Global warming is a fact and one of its consequences is that Antarctica’s ice sheet is melting and contributing to sea-level rise around the globe.

Antarctica holds enough frozen water to raise global sea levels by approximately 58 meters. Rising seas are already increasing flooding in low-lying areas and islands, accelerating coastal erosion, and worsening damage from hurricanes and other severe storms, so precisely predicting how it will move and melt now is of vital importance for our future.

Unfortunately, most climate models struggle to accurately simulate the movement of Antarctic ice due to sparse data and the complexity of interactions between the ocean, atmosphere, and frozen surface. 

Recent research, published March 13 in Science, of the researchers of Stanford University used machine learning to analyze high-resolution remote-sensing data of ice movements in Antarctica for the first time.

Their work reveals some of the fundamental physics governing the large-scale movements of the Antarctic ice sheet. This could help improve precision in predictions about how the continent will change in the future.

Nowadays this has become possible because of the vast amount of observational widely available in this satellite age. The authors combined that extensive observational dataset with physics-informed deep learning to gain new insights about the behavior of ice in its natural environment.

Ice sheet dynamics: compression vs. strain

The Antarctic ice sheet, Earth’s largest ice mass and nearly twice the size of Australia, acts like a sponge for the planet, keeping sea levels stable by storing freshwater as ice.

Existing models have typically relied on assumptions about ice’s mechanical behavior derived from laboratory experiments. But ice formed from seawater has different properties than ice formed from compacted snow, and ice sheets may contain large cracks, air pockets, or other inconsistencies that affect movement. 

Lai and her colleagues built a machine learning model to analyze large-scale movements and thickness of the ice recorded with satellite imagery and airplane radar between 2007 and 2018. The researchers asked the model to fit the remote-sensing data and abide by several existing laws of physics that govern the movement of ice, using it to derive new constitutive models to describe the ice’s viscosity (its resistance to movement or flow).

Credit: NASA’s Goddard Space Flight Center Scientific Visualization Studio. This map, which shows glaciers and tributaries in patterned flows, was created using the same data that Stanford researchers used to train an AI model that revealed some of the fundamental physics governing the large-scale movements of the Antarctic ice sheet.

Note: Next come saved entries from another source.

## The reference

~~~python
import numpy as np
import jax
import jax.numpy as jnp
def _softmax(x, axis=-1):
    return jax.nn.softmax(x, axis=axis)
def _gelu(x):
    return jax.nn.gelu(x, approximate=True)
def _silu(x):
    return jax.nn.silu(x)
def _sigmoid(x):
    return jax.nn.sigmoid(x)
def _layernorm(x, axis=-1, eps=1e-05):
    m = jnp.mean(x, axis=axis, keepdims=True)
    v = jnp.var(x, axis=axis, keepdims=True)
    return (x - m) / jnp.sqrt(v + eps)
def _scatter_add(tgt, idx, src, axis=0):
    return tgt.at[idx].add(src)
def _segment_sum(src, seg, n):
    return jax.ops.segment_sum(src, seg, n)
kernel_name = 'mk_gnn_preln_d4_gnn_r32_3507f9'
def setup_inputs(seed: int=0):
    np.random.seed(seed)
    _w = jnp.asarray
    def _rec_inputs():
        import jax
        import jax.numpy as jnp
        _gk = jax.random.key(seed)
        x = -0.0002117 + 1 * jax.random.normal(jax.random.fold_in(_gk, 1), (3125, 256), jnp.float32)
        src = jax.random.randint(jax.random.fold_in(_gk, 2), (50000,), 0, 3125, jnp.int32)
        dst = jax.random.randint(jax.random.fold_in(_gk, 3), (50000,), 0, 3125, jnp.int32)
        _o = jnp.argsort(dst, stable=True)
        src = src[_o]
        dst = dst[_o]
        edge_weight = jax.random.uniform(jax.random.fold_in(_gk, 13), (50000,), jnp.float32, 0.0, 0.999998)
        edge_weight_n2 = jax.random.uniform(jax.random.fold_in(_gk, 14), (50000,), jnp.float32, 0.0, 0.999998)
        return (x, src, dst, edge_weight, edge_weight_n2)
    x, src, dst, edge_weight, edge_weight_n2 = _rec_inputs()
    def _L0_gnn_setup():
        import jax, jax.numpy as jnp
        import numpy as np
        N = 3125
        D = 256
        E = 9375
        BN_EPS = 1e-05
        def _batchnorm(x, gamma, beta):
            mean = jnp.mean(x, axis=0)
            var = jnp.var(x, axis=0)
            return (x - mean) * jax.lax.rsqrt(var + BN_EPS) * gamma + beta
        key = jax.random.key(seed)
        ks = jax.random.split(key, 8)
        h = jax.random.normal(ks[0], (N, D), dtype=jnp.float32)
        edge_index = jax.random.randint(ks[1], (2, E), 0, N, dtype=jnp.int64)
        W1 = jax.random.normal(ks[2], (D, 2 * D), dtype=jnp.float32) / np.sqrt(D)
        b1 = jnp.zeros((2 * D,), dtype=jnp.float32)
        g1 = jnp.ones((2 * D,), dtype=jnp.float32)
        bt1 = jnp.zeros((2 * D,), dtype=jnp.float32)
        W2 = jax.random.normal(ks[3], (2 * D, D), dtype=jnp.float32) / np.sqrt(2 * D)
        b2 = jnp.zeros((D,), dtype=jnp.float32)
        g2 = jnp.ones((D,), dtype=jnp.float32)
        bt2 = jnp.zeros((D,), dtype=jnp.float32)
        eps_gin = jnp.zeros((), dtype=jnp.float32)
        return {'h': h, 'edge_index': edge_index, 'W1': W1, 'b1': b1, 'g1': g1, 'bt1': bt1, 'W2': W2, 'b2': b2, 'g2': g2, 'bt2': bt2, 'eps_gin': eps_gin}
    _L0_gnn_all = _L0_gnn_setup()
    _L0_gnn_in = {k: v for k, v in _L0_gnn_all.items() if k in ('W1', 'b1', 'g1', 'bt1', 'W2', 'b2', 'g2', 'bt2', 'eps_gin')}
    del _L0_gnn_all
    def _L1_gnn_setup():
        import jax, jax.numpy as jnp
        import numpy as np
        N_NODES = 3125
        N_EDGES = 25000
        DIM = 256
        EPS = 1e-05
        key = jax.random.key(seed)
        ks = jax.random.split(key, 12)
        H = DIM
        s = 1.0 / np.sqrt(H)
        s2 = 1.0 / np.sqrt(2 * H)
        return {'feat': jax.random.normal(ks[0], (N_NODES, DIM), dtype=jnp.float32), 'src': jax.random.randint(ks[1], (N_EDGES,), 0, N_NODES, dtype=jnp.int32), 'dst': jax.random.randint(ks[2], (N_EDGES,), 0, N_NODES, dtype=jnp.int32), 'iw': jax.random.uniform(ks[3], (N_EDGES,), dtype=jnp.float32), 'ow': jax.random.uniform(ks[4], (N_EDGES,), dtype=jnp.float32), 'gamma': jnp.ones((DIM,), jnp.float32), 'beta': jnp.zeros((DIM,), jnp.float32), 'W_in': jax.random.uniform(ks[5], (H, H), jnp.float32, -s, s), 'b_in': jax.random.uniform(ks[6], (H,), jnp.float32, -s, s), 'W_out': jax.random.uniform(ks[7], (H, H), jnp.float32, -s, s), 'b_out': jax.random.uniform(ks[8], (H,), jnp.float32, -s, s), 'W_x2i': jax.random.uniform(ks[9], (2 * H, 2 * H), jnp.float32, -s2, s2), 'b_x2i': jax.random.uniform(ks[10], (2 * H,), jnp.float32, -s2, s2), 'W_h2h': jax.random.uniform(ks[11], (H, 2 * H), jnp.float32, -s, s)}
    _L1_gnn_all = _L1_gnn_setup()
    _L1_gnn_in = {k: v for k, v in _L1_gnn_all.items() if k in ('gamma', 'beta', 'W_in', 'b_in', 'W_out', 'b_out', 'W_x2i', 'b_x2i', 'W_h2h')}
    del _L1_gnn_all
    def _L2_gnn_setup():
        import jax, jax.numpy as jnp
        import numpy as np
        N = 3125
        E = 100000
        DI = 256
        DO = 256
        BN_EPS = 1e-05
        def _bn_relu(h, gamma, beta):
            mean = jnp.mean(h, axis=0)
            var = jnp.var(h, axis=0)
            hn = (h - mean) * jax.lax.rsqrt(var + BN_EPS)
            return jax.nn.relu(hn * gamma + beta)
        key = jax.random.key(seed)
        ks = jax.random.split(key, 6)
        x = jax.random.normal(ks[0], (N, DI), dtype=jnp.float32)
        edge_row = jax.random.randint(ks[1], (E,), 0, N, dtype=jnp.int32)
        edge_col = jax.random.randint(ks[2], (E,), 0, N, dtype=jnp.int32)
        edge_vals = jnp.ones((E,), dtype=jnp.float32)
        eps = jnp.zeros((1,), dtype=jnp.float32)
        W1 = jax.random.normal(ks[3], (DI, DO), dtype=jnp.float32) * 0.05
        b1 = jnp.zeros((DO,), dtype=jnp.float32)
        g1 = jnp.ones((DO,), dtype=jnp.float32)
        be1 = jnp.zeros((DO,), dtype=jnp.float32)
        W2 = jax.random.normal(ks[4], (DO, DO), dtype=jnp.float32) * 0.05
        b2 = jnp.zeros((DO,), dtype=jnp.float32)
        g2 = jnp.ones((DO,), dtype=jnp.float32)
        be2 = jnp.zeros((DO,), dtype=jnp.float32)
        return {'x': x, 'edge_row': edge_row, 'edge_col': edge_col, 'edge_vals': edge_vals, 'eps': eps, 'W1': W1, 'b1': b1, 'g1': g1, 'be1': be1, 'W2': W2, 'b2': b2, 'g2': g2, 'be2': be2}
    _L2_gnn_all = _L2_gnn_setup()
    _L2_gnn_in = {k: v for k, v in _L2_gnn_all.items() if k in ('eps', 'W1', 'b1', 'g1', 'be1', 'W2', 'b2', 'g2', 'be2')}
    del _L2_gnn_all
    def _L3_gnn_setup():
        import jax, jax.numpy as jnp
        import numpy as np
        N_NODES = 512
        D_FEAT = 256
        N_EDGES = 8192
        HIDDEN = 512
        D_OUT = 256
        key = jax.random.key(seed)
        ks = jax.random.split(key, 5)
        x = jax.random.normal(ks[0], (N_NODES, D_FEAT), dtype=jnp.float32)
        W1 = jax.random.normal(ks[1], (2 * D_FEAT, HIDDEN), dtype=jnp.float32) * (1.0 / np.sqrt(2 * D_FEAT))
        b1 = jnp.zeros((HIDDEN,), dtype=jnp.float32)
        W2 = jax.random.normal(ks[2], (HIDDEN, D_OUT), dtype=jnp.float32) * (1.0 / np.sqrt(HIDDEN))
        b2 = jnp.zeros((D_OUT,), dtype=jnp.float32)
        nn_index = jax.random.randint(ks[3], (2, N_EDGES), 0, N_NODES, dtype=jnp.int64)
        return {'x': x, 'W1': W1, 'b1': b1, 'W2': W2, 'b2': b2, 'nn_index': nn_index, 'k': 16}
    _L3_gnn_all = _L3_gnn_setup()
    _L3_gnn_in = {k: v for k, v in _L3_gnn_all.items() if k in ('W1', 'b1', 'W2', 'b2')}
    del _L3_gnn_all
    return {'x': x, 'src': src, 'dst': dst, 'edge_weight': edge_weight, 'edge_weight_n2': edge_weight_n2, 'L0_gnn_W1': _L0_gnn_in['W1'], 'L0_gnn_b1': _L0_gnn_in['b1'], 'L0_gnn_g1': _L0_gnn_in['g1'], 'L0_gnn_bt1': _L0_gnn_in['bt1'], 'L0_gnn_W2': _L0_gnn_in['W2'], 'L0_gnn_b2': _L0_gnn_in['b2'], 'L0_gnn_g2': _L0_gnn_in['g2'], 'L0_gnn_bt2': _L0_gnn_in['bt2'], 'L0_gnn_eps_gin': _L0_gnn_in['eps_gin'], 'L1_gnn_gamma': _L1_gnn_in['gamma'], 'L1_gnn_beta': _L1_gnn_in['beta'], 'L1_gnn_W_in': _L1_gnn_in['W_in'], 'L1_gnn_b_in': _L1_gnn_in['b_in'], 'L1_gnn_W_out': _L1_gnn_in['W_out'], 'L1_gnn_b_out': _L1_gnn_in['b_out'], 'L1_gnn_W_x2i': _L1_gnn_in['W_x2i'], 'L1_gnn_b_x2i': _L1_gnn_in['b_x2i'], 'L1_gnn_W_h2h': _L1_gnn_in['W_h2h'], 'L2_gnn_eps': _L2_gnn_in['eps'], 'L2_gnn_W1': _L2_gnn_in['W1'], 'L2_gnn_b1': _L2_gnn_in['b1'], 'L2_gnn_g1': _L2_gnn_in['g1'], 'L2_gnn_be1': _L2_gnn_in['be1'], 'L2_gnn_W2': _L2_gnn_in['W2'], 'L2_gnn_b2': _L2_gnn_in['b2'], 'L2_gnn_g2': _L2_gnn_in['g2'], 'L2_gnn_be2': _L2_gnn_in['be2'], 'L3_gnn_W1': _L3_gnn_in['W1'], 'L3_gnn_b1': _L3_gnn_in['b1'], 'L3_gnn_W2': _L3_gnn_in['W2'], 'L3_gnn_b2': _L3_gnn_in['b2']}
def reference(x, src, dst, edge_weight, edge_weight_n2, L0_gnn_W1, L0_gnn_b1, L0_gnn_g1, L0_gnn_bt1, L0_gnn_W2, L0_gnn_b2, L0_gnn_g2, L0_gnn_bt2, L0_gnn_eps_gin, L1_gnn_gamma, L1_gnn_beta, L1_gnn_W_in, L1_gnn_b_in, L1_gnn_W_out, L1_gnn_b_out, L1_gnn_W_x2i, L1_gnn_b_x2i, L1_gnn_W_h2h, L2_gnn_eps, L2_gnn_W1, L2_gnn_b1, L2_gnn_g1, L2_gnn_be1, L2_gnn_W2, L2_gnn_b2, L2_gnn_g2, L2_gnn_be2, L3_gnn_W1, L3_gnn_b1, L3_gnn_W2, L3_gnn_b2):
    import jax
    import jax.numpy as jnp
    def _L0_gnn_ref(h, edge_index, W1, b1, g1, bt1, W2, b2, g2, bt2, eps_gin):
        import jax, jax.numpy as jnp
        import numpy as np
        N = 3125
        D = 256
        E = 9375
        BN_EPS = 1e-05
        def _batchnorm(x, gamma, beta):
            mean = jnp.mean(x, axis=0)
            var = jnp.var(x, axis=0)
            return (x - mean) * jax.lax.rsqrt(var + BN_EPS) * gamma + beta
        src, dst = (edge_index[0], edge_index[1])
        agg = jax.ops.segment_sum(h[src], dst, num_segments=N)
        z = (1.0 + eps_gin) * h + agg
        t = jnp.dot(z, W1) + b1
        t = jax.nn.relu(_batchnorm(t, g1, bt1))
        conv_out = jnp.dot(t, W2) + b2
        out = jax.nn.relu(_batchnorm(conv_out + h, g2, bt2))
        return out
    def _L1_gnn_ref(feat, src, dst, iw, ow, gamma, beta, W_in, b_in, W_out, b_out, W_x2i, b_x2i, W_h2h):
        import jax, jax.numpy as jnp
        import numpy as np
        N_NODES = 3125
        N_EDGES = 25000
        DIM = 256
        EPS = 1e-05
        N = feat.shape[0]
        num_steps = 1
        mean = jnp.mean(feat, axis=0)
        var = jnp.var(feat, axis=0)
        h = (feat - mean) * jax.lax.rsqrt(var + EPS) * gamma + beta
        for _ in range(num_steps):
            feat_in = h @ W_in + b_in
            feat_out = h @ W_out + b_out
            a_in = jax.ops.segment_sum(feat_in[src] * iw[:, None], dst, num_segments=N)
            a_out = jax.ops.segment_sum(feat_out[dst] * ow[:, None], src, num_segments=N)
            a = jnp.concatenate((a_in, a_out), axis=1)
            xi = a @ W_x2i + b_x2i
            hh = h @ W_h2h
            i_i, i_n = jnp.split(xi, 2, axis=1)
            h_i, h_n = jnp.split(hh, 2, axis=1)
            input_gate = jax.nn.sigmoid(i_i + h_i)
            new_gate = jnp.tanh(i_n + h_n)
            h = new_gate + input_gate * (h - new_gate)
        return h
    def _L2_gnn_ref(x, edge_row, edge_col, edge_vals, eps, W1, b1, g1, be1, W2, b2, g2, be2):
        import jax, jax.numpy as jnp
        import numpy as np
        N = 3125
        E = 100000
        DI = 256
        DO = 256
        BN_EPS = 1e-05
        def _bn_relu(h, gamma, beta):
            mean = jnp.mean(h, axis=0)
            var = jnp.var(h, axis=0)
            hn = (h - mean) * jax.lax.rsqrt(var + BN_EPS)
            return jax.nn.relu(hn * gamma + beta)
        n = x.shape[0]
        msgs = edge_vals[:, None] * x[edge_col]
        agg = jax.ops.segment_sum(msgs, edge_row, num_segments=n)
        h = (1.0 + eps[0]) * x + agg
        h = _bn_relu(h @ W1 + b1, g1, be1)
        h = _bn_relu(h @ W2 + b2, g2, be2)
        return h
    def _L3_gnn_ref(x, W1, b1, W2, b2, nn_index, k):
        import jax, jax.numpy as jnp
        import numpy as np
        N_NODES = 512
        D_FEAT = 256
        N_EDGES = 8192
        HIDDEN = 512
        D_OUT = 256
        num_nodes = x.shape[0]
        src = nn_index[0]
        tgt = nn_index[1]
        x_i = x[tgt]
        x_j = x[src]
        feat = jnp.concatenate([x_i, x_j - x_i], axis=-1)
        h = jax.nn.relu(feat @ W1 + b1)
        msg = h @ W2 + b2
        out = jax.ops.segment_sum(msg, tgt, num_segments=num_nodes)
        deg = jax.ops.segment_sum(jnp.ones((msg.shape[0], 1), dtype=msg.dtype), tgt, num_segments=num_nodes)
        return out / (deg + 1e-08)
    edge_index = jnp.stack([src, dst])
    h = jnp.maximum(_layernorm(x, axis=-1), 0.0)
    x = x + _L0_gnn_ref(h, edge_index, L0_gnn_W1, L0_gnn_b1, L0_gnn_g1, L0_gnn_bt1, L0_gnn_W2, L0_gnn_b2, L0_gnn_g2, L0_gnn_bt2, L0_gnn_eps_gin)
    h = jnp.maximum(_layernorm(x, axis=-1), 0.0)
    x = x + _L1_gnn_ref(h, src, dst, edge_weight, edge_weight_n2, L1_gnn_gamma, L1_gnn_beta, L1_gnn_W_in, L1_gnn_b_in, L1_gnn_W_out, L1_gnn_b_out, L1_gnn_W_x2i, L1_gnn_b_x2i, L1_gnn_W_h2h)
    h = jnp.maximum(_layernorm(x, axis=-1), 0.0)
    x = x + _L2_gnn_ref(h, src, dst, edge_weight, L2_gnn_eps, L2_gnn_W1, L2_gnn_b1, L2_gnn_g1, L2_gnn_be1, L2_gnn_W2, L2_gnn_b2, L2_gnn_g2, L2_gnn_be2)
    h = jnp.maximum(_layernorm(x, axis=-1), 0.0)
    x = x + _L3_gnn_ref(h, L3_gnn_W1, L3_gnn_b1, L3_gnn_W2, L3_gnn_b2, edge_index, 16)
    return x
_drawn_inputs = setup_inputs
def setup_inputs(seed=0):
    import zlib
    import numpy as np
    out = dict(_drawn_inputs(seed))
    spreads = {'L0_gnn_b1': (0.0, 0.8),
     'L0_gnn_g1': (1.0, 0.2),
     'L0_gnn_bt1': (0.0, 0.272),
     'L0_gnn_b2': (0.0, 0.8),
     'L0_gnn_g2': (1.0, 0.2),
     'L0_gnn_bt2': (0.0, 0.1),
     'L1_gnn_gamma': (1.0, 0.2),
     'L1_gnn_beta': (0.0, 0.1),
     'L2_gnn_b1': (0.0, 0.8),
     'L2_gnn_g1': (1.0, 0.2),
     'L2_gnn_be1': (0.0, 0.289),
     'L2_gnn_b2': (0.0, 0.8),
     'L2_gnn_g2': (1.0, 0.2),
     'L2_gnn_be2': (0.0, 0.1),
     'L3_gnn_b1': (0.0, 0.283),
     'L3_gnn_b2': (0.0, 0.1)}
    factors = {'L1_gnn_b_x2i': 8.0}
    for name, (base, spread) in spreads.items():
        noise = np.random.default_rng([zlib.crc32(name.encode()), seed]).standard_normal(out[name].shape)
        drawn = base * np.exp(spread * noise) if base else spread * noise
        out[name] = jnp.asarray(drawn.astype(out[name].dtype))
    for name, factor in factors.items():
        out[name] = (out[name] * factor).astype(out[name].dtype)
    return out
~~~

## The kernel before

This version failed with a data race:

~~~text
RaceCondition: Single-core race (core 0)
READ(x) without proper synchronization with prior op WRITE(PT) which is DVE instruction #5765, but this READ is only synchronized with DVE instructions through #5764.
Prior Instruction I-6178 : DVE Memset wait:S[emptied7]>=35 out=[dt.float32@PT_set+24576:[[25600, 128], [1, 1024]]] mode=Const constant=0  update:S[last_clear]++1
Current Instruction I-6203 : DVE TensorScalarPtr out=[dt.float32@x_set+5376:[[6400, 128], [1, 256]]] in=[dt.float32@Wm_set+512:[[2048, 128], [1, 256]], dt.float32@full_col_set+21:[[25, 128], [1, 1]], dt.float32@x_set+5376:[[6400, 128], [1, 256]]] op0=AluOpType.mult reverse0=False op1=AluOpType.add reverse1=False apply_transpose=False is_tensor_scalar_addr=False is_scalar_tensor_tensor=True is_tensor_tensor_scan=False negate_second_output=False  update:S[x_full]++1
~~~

The researchers focused on five of Antarctica’s floating platforms of ice that extend over the ocean from land-based glaciers and hold back the bulk of Antarctica’s glacial ice, called ice shelves. They found that the parts of the ice shelves closest to the continent are being compressed, and the constitutive models in these areas are consistent with laboratory experiments. However, as ice gets farther from the continent, it starts to be pulled out to sea. The strain causes the ice in this area to have different physical properties in different directions – like how a log splits more easily along the grain than across it – a concept called anisotropy.

The authors found that the compression zone, the part near the grounded ice, only accounts for less than 5% of the ice shelf. The other 95% is the extension zone and doesn’t follow the same law.

Until now, most models have assumed that Antarctic ice has the same physical properties in all directions. Researchers knew this was an oversimplification – models of the real world never perfectly replicate natural conditions – but the work done by Lai, Wang, and their colleagues shows

based on this new method and the rigorous mathematical thinking behind it, that models predicting the future evolution of Antarctica should be anisotropic.

The AI importance for Earth science

Lai and her colleagues also believe that the techniques used here – combining observational data and established physical laws with deep learning – could be used to reveal the physics of other natural processes with extensive observational data. They hope their methods will assist with additional scientific discoveries and lead to new collaborations with the Earth science community.